Anna Akimovna walked through the rooms, followed by her retinue—the aunt, Varvarushka, Nikandrovna, the sewing-maid Marfa Petrovna, and the downstairs Masha. Varvarushka—a tall, thin, slender woman, taller than anyone in the house, dressed all in black, smelling of cypress and coffee—crossed herself in each room before the icon, bowing down from the waist. And whenever one looked at her one was reminded that she had already prepared her shroud and that lottery tickets were hidden away by her in the same box.
“Anyutinka, be merciful at Christmas,” she said, opening the door into the kitchen. “Forgive him, bless the man! Have done with it!”

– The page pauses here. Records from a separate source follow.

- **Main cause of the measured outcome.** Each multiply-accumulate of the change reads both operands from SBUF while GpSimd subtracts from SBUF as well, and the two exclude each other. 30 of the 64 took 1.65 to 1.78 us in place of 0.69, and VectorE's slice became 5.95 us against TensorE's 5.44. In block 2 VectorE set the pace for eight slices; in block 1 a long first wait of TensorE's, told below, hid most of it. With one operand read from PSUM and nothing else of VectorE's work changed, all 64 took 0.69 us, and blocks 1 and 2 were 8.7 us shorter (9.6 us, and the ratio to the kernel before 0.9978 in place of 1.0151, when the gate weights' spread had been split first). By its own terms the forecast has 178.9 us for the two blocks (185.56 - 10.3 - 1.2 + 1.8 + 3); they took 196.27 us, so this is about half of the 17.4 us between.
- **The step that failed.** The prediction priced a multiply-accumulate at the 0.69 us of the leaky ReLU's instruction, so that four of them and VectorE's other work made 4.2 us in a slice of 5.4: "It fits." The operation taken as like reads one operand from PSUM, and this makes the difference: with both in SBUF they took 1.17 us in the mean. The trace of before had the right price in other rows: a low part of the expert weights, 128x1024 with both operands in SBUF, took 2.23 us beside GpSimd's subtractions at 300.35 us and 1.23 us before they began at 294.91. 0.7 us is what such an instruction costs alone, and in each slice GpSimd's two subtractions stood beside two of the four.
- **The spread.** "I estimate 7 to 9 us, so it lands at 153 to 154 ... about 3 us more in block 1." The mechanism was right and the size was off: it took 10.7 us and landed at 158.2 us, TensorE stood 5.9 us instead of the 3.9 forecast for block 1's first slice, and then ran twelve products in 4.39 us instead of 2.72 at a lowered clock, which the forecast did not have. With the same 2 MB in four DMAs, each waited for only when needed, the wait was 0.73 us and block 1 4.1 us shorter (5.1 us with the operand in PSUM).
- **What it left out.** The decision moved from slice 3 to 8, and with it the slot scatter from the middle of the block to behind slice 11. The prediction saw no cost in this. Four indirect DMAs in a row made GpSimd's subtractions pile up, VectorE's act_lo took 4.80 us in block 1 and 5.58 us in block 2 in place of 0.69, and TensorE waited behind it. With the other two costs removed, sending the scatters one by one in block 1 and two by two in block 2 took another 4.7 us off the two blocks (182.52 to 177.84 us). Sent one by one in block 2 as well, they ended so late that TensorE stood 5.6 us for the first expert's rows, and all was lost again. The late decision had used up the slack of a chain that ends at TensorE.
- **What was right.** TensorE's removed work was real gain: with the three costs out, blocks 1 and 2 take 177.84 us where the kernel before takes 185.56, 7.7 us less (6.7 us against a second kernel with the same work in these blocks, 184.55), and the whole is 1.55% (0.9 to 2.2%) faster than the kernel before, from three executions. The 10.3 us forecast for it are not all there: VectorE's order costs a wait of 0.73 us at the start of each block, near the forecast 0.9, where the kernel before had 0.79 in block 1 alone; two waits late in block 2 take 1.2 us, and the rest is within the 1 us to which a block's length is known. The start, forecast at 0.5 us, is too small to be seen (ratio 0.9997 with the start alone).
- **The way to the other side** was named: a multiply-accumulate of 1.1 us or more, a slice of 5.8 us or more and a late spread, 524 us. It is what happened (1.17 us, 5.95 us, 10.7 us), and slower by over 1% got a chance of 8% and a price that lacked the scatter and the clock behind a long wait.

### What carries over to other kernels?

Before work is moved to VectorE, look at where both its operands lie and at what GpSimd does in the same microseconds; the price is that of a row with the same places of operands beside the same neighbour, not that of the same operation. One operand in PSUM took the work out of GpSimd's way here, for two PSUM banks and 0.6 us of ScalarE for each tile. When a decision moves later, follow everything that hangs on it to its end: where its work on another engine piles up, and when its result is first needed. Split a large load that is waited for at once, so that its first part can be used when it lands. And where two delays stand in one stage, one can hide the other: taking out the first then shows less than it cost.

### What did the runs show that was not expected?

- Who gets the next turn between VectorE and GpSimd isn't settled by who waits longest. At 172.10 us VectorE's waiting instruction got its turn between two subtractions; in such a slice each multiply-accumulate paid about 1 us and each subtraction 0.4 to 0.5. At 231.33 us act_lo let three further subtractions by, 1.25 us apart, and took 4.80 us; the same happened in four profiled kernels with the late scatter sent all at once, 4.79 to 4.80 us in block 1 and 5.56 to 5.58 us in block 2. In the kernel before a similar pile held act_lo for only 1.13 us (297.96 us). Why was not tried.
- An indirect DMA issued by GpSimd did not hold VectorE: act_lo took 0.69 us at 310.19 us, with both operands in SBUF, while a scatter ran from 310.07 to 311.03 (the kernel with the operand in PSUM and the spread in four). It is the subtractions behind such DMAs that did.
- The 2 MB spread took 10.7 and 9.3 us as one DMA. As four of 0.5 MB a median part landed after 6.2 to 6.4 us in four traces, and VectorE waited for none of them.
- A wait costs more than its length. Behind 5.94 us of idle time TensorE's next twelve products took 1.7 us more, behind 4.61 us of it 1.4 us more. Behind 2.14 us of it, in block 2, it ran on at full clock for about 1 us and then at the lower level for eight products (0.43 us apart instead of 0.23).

The coachman Pantelei, who had been dismissed for drunkenness in November, was on his knees in the middle of the kitchen. He was a good-natured man, but he used to be unruly when he was drunk, and could not go to sleep, but persisted in wandering about the buildings and shouting in a threatening voice, “I know all about it!” Now from his beefy and bloated face and from his bloodshot eyes it could be seen that he had been drinking continually from November till Christmas.
“Forgive me, Anna Akimovna,” he brought out in a hoarse voice, striking his forehead on the floor and showing his bull-like neck.
“It was Auntie dismissed you; ask her.”
“What about Auntie?” said her aunt, walking into the kitchen, breathing heavily; she was very stout, and on her bosom one might have stood a tray of teacups and a samovar. “What about Auntie now? You are mistress here, give your own orders; though these rascals might be all dead for all I care. Come, get up, you hog!” she shouted at Pantelei, losing patience. “Get out of my sight! It’s the last time I forgive you, but if you transgress again—don’t ask for mercy!”
Then they went into the dining-room to coffee. But they had hardly sat down when the downstairs Masha rushed headlong in, saying with horror, “The singers!” And ran back again. They heard someone blowing his nose, a low bass cough, and footsteps that sounded like horses’ iron-shod hoofs tramping about the entry near the hall. For half a minute all was hushed. . . . The singers burst out so suddenly and loudly that everyone started. While they were singing, the priest from the almshouses, with the deacon and the sexton, arrived. Putting on the stole, the priest slowly said that when they were ringing for matins it was snowing and not cold, but that the frost was sharper towards morning, God bless it! and now there must be twenty degrees of frost.